Da una parte Fumito Ueda, dall’altra Death Stranding. Per mille e mille versi, due insiemi che intersecati restituiscono il Vuoto. Lo dice la matematica, quella stessa matematica che basta a dimostrare che i videogiochi sono Arte, perché somma di elementi che a loro volta lo sono. Eppure più leggo di quel maledetto gameplay – quello che non ho guardato ma Gameromancer mi ha raccontato in diretta – e più l’unica risposta razionale mi sembra una e una sola, come una retta che passa per due punti allineati.
La matematica sbaglia, perché c'è Fumito Ueda riflesso in Death Stranding. Proprio nel Vuoto di Death Stranding
Ti piace? La meccanica legata ai “like” in Death Stranding è emblematica, a questo proposito.

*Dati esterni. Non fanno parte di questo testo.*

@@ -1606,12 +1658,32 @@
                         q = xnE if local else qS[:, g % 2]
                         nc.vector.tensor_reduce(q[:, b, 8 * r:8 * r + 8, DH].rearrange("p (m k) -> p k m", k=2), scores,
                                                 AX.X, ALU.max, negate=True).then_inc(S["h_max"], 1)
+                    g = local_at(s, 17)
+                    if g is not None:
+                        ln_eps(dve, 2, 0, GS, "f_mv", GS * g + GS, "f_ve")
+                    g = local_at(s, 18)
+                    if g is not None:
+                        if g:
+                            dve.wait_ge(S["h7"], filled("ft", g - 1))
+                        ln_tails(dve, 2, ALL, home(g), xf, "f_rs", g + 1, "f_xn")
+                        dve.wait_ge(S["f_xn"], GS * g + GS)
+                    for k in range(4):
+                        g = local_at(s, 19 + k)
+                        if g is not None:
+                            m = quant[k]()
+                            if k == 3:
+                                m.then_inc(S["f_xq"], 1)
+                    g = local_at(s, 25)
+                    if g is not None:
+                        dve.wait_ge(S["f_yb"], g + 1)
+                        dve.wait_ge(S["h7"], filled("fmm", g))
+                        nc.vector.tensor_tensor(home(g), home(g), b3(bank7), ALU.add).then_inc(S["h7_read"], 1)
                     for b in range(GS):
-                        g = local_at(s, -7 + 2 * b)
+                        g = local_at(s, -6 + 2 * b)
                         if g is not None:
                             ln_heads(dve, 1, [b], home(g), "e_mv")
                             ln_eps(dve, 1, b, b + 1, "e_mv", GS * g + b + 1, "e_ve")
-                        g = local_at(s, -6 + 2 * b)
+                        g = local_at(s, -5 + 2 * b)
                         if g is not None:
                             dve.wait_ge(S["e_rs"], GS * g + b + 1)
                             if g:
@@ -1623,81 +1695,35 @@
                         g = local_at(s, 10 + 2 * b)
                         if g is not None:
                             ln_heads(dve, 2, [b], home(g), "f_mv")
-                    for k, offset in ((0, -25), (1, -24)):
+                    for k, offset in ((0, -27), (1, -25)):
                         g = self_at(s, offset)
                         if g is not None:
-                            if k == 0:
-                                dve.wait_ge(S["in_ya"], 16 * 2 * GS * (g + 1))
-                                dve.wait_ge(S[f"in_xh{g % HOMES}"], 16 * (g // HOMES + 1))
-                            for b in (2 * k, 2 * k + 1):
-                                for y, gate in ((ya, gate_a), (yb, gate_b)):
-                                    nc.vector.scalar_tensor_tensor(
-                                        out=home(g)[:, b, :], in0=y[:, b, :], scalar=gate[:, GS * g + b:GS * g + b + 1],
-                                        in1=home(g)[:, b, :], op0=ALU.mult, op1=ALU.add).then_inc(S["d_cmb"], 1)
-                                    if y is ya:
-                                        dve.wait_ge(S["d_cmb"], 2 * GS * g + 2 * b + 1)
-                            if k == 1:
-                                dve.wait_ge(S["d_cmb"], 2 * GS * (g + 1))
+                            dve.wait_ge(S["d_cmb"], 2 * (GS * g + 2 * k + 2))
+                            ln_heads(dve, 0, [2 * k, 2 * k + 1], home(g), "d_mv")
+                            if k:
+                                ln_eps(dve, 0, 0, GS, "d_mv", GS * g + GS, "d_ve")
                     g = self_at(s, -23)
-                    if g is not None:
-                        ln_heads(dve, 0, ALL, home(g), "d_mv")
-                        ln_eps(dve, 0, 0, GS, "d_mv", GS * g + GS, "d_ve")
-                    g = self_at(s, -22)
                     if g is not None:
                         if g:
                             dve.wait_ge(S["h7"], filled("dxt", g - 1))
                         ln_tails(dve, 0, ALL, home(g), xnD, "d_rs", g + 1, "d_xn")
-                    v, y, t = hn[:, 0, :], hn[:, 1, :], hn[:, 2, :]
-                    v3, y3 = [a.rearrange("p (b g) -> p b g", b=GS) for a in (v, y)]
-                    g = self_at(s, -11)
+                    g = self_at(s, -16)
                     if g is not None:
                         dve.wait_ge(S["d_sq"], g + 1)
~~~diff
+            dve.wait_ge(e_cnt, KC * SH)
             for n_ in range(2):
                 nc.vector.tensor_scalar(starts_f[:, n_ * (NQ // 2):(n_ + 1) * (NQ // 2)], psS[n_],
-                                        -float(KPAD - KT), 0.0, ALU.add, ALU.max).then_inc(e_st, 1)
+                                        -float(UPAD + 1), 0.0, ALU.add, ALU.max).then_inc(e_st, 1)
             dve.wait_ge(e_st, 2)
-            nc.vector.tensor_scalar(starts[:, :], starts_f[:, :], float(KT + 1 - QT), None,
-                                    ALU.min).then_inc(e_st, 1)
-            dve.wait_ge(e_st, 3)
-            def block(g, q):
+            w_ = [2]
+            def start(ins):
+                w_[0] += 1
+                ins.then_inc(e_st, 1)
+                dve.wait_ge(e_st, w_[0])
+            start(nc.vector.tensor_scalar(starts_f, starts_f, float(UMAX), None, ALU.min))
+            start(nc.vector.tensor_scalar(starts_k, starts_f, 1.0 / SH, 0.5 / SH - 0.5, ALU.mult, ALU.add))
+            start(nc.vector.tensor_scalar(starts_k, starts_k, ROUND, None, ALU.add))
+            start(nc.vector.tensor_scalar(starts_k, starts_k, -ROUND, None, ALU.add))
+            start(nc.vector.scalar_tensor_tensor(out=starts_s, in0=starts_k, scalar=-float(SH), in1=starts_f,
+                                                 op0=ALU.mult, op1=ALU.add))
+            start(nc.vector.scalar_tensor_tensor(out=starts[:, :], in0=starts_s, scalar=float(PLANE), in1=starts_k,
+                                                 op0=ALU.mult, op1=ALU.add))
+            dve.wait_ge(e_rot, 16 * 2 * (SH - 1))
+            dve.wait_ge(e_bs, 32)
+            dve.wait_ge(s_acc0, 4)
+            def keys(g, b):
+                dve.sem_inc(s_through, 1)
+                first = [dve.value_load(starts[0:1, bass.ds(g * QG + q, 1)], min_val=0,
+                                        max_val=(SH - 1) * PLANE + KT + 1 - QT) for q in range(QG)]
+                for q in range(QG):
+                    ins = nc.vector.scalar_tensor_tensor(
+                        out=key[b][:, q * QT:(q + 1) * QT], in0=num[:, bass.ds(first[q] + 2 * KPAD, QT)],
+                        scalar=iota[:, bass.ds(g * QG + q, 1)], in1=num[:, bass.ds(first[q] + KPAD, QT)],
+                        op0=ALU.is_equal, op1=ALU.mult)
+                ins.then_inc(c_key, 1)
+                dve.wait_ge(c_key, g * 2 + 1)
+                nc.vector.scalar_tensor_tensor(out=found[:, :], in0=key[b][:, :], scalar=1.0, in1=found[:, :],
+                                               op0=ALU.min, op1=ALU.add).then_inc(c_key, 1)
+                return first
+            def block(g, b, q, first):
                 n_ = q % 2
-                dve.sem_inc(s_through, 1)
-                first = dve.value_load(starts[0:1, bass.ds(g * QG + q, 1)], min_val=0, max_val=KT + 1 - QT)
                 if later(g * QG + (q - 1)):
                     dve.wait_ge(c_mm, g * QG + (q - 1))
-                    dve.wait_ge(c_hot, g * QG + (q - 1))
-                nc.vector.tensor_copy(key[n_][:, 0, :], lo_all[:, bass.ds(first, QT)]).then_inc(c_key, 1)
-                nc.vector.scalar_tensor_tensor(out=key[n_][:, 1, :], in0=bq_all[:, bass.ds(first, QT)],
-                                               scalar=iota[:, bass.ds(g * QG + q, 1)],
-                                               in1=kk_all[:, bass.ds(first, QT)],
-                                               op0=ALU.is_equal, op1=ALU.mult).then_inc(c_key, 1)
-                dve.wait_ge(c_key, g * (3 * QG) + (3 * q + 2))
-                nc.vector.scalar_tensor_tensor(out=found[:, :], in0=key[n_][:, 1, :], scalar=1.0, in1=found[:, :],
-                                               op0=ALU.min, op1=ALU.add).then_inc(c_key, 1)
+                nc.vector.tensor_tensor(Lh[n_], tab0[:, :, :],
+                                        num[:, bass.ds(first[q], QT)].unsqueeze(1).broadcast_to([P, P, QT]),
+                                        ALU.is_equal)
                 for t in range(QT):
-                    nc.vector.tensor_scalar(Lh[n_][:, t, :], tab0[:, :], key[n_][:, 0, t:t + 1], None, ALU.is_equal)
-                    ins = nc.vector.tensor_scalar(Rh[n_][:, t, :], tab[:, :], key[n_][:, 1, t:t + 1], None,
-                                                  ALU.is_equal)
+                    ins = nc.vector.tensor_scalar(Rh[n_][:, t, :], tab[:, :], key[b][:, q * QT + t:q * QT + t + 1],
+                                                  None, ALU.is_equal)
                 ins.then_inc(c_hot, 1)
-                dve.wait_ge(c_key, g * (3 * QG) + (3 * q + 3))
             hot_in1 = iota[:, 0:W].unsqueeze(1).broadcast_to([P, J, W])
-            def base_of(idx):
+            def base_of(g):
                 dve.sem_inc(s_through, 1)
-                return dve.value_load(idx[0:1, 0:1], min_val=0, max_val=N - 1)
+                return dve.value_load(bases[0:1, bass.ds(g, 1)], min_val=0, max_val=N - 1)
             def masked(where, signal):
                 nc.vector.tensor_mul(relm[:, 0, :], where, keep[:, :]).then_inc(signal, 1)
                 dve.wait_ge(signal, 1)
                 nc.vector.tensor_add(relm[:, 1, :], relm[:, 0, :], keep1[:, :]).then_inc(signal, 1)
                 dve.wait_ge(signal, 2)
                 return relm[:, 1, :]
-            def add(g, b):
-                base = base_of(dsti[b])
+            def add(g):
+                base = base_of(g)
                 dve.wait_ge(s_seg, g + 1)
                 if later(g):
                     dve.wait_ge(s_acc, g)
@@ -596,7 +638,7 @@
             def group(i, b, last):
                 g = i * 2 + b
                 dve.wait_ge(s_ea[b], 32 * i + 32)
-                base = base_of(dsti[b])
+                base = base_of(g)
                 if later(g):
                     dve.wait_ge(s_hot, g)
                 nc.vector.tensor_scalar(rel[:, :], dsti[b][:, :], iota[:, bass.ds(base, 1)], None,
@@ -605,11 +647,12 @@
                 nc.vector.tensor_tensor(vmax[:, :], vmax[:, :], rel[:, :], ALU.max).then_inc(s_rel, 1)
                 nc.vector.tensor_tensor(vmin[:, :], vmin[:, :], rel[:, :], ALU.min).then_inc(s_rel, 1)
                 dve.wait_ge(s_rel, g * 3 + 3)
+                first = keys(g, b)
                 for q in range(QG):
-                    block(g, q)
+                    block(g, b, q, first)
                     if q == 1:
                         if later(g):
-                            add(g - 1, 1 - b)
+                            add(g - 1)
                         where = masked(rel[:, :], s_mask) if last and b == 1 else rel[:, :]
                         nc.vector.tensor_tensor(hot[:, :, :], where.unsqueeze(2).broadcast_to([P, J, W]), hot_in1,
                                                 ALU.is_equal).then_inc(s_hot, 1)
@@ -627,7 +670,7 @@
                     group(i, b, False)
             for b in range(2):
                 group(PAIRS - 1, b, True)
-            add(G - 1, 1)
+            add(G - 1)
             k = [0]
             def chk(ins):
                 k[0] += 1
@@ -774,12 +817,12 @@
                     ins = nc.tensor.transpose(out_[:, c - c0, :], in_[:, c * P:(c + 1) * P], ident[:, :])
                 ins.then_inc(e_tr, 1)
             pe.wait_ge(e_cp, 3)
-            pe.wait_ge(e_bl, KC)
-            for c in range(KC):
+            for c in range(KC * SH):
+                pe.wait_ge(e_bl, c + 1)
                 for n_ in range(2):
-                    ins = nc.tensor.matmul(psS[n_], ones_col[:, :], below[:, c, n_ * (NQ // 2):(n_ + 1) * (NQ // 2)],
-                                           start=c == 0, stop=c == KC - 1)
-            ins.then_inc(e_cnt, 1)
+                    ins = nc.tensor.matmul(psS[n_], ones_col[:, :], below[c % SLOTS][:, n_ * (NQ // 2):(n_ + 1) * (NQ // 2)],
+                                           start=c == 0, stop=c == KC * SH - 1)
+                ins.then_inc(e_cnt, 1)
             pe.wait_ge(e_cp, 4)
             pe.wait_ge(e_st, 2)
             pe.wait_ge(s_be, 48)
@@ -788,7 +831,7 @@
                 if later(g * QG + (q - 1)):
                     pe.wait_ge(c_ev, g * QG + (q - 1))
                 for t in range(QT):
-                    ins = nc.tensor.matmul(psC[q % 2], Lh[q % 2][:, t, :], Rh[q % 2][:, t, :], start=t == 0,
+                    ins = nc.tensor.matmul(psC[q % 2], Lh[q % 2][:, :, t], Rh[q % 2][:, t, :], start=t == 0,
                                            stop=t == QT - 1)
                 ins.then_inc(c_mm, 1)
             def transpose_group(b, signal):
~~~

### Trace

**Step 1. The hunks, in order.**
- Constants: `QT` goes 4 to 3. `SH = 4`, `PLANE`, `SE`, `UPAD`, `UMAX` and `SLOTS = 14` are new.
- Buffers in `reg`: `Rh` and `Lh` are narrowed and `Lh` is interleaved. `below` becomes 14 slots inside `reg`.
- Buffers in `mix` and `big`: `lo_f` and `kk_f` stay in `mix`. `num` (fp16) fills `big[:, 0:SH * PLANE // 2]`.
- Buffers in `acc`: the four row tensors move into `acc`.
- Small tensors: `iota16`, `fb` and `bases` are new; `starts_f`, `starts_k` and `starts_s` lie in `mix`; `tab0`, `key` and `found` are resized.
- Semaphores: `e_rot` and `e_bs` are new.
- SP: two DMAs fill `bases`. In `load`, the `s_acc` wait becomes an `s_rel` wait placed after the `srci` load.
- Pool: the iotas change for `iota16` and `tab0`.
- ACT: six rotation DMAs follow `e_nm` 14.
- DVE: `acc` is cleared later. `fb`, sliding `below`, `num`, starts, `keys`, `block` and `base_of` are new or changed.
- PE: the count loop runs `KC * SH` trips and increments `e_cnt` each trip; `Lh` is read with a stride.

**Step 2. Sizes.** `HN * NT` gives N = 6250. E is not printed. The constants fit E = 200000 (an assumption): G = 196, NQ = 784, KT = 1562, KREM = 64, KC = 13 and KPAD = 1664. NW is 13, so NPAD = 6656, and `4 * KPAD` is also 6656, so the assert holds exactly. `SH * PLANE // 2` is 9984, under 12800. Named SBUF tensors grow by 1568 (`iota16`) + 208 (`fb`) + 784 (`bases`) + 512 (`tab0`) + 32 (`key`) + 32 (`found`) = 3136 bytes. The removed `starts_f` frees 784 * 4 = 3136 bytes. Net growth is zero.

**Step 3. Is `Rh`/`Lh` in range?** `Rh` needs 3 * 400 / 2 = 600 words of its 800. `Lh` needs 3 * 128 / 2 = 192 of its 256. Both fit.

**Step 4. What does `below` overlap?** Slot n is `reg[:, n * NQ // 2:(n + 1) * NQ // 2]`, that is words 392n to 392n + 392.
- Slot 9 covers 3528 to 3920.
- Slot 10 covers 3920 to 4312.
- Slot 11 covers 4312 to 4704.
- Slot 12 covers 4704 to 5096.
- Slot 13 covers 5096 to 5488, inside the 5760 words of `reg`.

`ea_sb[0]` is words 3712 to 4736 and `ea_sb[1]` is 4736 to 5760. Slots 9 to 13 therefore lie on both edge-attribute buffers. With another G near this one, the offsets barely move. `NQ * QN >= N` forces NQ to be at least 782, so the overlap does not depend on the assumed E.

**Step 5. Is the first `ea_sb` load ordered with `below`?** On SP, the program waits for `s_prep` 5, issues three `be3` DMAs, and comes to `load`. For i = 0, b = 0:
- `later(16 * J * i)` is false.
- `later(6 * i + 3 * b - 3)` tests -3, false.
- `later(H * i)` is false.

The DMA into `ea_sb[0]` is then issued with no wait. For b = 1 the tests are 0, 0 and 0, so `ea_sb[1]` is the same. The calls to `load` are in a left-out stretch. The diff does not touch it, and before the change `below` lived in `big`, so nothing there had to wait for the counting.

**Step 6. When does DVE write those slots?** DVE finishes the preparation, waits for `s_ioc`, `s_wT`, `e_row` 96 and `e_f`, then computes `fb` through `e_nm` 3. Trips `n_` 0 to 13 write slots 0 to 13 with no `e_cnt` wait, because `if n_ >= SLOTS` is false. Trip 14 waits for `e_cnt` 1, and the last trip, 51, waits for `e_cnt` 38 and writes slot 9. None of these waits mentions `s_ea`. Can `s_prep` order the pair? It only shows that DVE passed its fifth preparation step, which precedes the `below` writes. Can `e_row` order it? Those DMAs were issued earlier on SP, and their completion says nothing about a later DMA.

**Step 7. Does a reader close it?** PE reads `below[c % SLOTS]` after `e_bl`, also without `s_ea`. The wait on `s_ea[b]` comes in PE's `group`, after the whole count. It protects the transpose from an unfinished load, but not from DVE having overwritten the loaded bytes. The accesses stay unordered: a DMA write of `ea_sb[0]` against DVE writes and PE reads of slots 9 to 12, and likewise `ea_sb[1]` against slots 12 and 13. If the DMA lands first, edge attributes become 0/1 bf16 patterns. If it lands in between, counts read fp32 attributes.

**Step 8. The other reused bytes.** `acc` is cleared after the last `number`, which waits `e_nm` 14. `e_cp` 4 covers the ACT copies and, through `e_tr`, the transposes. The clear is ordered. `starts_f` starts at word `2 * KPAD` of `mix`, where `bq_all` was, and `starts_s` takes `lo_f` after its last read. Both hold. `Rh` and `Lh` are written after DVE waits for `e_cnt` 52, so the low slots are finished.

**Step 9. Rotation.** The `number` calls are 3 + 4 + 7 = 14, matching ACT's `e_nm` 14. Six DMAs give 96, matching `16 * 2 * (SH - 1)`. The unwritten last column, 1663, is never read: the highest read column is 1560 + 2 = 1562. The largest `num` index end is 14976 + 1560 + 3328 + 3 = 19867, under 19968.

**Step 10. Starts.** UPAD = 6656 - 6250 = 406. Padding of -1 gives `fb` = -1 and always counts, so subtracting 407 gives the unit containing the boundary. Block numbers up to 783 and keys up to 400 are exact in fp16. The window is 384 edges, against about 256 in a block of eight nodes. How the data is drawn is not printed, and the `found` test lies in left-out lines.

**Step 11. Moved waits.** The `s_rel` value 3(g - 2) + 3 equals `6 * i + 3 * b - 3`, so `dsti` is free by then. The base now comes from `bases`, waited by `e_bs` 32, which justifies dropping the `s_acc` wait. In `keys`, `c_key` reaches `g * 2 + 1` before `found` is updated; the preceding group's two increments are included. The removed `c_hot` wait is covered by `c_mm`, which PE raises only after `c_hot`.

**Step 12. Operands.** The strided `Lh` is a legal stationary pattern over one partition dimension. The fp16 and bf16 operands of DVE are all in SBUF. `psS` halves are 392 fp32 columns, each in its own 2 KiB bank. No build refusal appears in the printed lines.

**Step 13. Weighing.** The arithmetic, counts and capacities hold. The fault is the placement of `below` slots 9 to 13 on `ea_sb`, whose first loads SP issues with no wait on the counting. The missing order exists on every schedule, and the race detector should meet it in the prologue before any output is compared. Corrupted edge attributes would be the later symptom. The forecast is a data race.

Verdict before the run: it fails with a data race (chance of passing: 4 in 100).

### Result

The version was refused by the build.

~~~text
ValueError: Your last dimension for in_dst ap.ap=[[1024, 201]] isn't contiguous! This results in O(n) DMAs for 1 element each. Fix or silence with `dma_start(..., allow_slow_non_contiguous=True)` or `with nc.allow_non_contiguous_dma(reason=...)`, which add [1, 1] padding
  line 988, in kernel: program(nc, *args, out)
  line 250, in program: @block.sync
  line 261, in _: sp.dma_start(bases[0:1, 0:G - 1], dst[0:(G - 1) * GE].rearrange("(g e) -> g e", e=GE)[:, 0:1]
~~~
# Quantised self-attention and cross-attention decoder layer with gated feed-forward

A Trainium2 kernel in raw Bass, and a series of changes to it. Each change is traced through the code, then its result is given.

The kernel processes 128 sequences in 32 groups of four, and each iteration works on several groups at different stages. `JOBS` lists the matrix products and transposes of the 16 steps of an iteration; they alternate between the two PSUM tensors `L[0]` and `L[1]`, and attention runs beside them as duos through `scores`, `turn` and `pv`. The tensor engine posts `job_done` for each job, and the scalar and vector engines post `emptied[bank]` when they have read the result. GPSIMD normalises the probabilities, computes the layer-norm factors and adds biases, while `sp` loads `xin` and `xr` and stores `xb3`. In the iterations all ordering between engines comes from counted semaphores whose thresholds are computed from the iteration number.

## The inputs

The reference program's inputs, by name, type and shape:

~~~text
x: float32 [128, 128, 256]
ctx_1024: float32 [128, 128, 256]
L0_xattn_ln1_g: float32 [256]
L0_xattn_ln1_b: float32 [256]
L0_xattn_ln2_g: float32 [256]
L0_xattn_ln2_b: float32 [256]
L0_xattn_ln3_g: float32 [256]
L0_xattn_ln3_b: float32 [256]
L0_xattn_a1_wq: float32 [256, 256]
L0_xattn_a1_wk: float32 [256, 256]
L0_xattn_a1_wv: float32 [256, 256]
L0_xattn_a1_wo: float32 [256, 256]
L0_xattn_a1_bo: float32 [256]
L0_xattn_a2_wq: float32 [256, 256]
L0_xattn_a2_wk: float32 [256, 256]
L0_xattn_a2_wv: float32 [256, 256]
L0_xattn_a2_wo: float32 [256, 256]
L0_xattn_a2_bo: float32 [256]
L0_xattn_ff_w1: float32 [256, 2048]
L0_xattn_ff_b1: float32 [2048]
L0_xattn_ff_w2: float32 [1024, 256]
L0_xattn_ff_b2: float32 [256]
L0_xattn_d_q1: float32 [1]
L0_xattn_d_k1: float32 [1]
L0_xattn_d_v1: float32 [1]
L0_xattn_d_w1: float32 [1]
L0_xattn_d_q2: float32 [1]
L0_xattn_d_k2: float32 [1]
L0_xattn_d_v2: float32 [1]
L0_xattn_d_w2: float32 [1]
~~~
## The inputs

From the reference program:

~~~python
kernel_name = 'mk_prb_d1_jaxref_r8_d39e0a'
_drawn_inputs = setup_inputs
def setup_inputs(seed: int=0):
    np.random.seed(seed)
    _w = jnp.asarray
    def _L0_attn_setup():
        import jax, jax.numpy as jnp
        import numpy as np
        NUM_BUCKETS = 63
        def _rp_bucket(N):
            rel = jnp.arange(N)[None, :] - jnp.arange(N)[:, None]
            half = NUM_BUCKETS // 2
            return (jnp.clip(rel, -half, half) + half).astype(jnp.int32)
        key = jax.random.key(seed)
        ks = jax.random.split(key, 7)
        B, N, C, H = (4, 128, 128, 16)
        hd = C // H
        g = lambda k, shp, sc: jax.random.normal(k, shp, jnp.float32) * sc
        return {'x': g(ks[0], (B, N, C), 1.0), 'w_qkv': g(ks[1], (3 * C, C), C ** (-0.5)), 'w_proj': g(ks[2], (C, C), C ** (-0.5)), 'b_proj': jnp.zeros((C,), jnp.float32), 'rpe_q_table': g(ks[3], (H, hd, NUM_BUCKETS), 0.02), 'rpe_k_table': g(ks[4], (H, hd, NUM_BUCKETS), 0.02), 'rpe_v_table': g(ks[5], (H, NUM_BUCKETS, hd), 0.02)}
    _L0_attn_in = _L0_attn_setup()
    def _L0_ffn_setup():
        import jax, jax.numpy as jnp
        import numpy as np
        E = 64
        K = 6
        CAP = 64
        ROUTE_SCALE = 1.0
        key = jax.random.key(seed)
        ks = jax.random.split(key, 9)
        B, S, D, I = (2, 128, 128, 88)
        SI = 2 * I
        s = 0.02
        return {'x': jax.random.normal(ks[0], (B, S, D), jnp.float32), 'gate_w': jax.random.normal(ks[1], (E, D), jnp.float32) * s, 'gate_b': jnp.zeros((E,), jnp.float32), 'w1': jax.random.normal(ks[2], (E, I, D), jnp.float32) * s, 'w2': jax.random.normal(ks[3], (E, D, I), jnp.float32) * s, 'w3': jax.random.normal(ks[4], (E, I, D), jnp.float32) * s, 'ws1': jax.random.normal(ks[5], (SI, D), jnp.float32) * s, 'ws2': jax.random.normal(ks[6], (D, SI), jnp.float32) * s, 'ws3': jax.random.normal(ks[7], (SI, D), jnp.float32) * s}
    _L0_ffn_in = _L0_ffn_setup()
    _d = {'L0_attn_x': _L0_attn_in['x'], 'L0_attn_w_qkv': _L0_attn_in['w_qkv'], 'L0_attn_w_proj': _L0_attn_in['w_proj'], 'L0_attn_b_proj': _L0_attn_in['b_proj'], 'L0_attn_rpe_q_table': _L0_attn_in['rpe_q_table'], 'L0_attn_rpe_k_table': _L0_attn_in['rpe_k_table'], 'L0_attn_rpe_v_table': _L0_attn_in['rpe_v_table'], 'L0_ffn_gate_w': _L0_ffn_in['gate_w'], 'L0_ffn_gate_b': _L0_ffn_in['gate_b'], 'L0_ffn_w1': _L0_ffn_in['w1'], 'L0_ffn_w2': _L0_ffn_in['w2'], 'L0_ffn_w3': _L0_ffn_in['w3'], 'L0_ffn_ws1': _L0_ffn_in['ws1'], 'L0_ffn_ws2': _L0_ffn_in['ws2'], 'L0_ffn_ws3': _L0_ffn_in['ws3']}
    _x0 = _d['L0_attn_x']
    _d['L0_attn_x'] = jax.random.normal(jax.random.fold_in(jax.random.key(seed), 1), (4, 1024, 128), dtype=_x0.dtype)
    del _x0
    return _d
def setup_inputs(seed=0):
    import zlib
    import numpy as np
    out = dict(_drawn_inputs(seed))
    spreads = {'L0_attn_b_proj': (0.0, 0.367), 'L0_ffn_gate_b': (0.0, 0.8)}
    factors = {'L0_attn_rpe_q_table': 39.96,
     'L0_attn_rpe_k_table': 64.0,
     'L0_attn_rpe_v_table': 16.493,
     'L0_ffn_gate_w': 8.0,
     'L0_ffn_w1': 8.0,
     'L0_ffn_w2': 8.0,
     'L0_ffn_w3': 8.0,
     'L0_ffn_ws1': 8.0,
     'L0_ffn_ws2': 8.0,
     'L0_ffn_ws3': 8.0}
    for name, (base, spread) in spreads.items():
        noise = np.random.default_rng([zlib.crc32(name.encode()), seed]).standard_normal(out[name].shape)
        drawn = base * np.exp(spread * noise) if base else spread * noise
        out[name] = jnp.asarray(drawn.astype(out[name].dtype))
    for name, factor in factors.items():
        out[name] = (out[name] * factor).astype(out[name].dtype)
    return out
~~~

È questo, il riflesso di Fumito Ueda che ho visto in Death Stranding. Un gioco di specchi che mostrano la stessa immagine, lo stesso disagio, ma al contrario. Wander è condannato, noi abbiamo ancora speranza. È narrativa che passa dal gameplay, come il dover tenere premuto un tasto per fare in modo che Ico, dall’altra parte dello schermo, tenga la mano di Yorda. È quello che un videogioco dovrebbe fare, come dovrebbe raccontarlo: perché la cutscene è qualcosa che i videogiochi hanno rubato al Cinema, una soluzione di comodo che aggiunge minutaggio in modo semplice per tutti. Anche per noi che giochiamo, perché la discesa verso l’inferno di Wander va intercettata, e solo chi ha la sensibilità per farlo può percepire Shadow of the Colossus. Per tutti gli altri rimane quell’action-RPG uscito su PS2, con la mappa enorme e delle belle musiche (quando ci sono), ma a cui manca qualcosa. Familiare, no? È una delle critiche più gettonate sia per Ueda che per Death Stranding. Manca qualcosa. Qualcosa che invece c’è, va semplicemente cercato. Che sta già creando legami prima del day one, tra chi questo qualcosa lo vede e chi preferisce parlare di Amazon Simulator.